Kovgan’s film makes a serious and splendid effort to capture the history and complexity of the work. By means of archival episodes and choreographic reconstruction by the dancers who were in the company until 2109, she has accomplished much of the story. For example two quotes from a satiric dance are shown. One is of Raushan Mitchell and Mellissa Toogood(?) performing a “pas de deux,” seemingly a satire on that classic ballet event. Mitchell wears a chair on his back (a choice Merce made). Toogood wears a flimsy long dress and sits politely on the chair. Eventually, Mitchell open the door; the dancers and the door slides off the stage.

Kovgan then gives us the archival footage of Cunningham and Carolyn Brown performing the dance in its original. Cunningham chose the chair: Rauschenberg the door! Such quotes not only provide us with a glimpse of Merce’s humor, but gives us clear historical perspective.
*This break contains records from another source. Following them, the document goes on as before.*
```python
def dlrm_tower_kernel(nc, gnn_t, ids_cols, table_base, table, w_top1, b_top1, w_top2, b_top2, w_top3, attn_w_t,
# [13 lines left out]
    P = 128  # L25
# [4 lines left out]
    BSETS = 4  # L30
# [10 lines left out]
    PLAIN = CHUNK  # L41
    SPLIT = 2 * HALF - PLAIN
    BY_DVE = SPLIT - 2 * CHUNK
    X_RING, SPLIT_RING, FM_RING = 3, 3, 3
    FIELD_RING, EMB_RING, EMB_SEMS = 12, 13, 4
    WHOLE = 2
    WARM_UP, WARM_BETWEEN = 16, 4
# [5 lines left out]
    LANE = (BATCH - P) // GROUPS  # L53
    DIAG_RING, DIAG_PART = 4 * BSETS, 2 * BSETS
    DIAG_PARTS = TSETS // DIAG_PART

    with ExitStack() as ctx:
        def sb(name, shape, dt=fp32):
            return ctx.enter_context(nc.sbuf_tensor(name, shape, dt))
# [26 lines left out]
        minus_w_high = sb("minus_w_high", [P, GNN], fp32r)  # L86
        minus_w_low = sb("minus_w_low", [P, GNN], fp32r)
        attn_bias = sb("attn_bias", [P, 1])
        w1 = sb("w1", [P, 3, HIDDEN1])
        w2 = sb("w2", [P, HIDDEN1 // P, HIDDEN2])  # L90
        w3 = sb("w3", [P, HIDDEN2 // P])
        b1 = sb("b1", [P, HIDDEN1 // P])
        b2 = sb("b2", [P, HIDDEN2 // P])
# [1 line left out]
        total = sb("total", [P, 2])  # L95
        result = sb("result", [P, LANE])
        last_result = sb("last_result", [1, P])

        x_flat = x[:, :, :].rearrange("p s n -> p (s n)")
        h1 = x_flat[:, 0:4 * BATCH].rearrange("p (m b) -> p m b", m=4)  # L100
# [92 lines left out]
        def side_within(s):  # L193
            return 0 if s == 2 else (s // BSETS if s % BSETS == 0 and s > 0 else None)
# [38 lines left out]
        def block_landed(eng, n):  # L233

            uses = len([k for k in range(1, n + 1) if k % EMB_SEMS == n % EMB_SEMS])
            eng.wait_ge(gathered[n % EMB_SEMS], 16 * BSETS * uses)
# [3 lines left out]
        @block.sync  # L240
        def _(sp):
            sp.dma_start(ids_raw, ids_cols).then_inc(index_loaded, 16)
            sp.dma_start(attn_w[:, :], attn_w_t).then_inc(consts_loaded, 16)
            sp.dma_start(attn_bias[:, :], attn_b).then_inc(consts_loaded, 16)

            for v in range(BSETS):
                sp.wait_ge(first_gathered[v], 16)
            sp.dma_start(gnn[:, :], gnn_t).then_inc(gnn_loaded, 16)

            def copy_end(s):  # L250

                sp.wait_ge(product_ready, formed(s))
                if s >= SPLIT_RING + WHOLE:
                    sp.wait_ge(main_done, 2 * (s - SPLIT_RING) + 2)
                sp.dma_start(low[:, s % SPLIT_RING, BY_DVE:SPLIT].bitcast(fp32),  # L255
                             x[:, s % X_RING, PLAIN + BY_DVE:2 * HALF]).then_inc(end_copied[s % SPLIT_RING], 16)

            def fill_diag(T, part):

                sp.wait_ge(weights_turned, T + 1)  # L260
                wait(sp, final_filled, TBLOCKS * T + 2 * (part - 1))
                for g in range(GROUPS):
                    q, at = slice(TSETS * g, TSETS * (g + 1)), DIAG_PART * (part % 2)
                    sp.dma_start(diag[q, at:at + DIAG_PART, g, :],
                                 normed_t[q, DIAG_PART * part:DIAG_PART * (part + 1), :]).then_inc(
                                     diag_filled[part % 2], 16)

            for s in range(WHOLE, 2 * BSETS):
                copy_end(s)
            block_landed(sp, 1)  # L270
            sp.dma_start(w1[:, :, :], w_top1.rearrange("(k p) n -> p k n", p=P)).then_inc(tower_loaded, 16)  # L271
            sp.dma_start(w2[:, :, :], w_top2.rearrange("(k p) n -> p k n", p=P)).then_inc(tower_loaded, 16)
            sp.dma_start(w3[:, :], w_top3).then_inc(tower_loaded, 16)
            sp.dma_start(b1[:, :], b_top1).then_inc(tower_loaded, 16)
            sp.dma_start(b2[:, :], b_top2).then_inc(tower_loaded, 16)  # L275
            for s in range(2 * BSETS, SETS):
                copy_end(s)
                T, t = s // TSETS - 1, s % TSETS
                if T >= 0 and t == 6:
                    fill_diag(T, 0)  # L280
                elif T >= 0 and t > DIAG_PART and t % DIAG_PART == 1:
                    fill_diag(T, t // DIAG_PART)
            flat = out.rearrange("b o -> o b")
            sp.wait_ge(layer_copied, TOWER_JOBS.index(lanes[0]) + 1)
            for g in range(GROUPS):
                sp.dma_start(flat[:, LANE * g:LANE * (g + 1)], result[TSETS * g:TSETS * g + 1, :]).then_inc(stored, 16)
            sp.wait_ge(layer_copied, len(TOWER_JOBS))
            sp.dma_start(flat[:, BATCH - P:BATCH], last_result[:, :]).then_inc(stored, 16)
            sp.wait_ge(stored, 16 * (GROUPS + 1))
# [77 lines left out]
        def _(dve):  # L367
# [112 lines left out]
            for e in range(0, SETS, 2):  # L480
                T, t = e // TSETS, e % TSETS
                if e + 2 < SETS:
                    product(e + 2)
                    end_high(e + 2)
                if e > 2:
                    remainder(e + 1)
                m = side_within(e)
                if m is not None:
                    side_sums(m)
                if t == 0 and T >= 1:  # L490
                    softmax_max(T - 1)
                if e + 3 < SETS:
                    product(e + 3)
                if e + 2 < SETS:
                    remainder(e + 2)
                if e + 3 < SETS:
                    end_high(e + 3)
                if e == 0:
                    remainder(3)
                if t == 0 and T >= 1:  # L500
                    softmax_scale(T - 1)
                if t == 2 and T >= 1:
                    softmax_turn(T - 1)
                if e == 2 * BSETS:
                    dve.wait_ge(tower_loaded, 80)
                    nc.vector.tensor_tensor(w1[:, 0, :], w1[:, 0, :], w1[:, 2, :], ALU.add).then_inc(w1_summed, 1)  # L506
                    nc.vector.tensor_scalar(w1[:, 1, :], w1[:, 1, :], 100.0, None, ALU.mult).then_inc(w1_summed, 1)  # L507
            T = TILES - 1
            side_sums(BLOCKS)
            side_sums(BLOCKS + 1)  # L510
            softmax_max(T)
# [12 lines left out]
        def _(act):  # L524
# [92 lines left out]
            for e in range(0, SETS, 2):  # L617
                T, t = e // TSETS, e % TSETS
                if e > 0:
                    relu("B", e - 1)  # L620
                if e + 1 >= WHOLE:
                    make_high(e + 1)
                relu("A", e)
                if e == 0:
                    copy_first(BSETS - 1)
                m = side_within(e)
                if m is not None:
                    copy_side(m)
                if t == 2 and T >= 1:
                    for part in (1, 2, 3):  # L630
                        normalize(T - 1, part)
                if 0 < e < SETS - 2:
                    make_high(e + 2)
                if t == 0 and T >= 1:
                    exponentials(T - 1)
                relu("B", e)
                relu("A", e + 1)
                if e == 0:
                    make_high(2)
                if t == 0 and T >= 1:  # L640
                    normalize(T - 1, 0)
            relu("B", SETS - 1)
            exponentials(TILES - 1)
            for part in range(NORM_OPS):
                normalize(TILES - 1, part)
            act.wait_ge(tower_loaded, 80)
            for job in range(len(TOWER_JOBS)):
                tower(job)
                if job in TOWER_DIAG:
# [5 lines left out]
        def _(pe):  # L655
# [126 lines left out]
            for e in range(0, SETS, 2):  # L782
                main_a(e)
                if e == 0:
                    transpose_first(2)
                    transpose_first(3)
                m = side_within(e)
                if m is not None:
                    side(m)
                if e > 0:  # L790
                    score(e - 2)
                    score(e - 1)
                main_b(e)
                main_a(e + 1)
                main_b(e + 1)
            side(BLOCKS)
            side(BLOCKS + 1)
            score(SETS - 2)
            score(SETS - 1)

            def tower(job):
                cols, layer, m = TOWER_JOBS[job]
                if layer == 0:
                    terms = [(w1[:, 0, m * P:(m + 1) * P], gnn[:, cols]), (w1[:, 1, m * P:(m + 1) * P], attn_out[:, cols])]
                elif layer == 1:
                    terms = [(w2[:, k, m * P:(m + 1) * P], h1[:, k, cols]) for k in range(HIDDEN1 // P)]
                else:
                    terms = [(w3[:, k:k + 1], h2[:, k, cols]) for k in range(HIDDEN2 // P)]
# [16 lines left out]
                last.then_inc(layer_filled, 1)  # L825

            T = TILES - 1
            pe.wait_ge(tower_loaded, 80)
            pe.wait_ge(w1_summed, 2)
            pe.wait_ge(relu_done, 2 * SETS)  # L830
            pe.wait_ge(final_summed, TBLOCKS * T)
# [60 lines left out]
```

Other events are not so successful. We see clips of the class training provided, the care in choreographic structure and shots of Merce’s wonderful feet. Yet, in later passages, dancers are filmed from the torso up; no feet are displayed. Dancers are not dancers without feet! The film also provides great views of landscapes both European and American, that upstage focus on dance movement. Great plazas, fountains, ponds, aerial views of New York bridges and rivers are wonderful to see, but, to this viewer, such shots diminish the dance and the dance story.

Kovgan deserves praise for the inclusion of interview and moments of movement with the older, first company dancers: Carolyn Brown, Viola Farber, Valda Setterfield and Gus Solomons, Jr. We see but don’t meet the younger dancers who perform, yet they take many roles in many works. “Cunningham” the film is an outstanding achievement in the “adventure” of creating 20th century dance that Merce accomplished. There is almost too much to be seen, whether in 3D or 2D, for this viewer, the emphasis need to be on the dance and the dancers. Kovgan has overloaded us with interviews, cinematic scenery, quotes valuable and miscellaneous. Nevertheless we are grateful for this production which celebrates Merce Cunningham, a master artist of the 20th century.

Besides the early company members mentioned, the dancers are: Ashley Chen, Brandon Collwes, Dylan Crossman, Julie Cunningham, Jennifer Goggans, Lindsy Jones, Cari Kresge, Daniel Madoff, Rashaun Mitchell, Marcie Mannerlyn, Silas Reiner, Glen Rumse, Jamie Scott, Melissa Toogood.

Joanna G. Harris

Ashley Chen and Melissa Toogood perform “Summers pace”

Set and costumes by Robert Rauschenberg.